To further study the effect of the depth of ResNet as the backbone network on ship detection results, several typical ResNets are selected for ablation experiments. As shown in
Table 3, ResNet-34 was used as the feature extraction backbone and achieved the best ship detection results. With the increase in network layers, the detection effect shows a trend of improving first and then decreasing. This indicates that the network can learn features better when the number of network layers increases, but when the number of network layers is too large, the network cannot be well fitted due to a lack of training samples. Finally, we chose ResNet-18 as the backbone network. The ResNet-18 network is chosen as the feature extraction backbone because of its high training efficiency and ability to maintain good detection results.

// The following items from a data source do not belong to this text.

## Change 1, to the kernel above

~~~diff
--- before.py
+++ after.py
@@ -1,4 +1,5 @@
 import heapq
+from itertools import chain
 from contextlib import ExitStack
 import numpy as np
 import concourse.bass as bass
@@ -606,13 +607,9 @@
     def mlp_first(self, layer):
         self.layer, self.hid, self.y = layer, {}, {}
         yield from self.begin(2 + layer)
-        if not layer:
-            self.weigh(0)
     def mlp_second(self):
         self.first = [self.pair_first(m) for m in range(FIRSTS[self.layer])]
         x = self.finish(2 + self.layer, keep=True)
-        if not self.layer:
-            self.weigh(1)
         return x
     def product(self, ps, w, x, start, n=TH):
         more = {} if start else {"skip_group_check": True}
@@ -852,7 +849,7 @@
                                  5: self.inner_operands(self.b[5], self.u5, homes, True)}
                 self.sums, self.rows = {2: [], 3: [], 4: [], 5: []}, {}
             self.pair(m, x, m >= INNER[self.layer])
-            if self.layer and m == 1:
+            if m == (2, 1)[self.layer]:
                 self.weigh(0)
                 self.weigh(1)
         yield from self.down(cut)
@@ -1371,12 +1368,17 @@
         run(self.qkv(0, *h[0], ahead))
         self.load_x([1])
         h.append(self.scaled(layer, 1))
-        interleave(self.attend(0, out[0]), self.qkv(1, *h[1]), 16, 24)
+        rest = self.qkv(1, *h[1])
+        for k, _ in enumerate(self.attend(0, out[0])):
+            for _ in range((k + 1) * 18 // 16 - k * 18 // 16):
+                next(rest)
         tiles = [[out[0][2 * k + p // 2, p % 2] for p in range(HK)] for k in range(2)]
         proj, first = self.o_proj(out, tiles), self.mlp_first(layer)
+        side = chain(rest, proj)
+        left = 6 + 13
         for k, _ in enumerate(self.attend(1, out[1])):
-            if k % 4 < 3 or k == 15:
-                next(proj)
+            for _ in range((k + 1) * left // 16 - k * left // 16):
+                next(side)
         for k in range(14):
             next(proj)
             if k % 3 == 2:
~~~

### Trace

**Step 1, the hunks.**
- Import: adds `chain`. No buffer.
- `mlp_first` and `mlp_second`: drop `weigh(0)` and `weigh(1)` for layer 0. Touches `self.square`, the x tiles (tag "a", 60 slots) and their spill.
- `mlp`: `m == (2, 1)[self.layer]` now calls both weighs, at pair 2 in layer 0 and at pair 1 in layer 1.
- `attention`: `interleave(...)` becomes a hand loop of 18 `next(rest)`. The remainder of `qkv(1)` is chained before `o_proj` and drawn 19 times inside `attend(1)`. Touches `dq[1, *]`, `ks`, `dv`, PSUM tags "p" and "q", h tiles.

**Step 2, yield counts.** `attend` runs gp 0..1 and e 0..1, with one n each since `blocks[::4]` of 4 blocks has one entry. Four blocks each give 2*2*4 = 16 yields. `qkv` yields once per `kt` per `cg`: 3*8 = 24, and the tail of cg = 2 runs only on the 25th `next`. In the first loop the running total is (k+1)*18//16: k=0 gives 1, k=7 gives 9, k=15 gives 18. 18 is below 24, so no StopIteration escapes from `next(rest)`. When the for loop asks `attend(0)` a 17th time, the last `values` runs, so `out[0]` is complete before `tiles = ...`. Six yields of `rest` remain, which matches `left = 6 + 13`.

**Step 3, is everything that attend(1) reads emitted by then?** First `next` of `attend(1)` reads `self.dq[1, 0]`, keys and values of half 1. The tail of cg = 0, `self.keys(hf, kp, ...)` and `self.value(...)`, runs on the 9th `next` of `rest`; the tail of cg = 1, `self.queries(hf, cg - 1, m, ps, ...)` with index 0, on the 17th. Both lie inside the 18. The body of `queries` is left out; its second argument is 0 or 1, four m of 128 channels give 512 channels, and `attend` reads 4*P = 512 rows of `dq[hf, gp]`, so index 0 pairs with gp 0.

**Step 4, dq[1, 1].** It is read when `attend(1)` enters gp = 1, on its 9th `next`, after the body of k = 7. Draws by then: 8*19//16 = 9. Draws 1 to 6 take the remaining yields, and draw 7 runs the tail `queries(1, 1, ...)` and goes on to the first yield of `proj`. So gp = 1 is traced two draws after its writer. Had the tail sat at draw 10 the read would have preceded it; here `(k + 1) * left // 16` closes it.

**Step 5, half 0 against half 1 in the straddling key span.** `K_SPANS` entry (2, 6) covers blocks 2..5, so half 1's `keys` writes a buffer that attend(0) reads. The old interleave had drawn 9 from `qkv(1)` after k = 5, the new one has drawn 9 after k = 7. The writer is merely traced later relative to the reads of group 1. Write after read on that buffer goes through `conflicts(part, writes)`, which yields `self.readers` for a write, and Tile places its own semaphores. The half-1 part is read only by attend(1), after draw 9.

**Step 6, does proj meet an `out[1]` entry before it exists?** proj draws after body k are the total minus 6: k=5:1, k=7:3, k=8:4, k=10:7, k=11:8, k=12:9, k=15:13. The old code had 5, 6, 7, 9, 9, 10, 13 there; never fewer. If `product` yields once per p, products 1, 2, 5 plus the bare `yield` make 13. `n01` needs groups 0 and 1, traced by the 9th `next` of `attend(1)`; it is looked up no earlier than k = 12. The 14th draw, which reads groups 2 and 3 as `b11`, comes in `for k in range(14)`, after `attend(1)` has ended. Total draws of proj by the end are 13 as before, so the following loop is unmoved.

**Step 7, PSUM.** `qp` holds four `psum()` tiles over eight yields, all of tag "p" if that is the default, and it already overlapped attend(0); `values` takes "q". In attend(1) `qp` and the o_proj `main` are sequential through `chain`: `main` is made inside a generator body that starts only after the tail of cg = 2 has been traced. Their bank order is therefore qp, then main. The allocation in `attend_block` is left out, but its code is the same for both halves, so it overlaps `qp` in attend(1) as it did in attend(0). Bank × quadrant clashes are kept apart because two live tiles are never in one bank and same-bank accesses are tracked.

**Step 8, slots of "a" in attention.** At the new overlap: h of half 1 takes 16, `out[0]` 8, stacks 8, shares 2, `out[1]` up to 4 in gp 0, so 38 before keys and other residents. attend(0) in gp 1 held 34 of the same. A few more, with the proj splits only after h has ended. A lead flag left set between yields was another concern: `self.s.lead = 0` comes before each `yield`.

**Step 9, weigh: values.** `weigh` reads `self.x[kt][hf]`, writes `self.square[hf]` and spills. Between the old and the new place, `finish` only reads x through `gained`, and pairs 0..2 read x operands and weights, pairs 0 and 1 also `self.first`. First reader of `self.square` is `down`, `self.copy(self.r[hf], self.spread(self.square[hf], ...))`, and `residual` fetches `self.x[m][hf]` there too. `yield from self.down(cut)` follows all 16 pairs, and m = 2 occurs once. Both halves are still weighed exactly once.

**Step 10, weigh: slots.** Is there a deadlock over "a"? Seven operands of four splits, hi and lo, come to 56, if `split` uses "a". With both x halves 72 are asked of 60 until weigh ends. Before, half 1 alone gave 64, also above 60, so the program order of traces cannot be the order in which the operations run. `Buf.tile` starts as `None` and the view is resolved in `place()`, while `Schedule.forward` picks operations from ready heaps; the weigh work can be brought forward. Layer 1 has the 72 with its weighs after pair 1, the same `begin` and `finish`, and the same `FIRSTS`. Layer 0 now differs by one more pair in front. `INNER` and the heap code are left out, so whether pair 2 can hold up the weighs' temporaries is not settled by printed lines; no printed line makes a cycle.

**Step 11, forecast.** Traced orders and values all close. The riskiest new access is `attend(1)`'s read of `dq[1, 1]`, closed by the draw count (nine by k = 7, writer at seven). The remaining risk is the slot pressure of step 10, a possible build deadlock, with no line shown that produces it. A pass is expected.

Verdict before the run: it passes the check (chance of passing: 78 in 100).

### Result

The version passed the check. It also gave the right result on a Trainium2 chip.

Compared with several ship detection methods, our proposed method has improved the feature extraction ability of the network, especially under the few-shot conditions, but further work is still needed to improve the detection performance. In addition, when the number of input samples is too small, the test results will drop significantly. This shows that although pre-training can improve the detection effect on a few-shot PolSAR ship detection task, when the number of input samples is reduced to a certain threshold, the generalization ability of the model will be insufficient. Other factors, such as the number of backbone layers, the input data selection with polarimetric features, and the ship detection framework, also have a certain impact. This is the limitation of our method. The core idea of this work is to find the best combination of input data with polarimetric features and increase detection performance by optimizing the backbone network.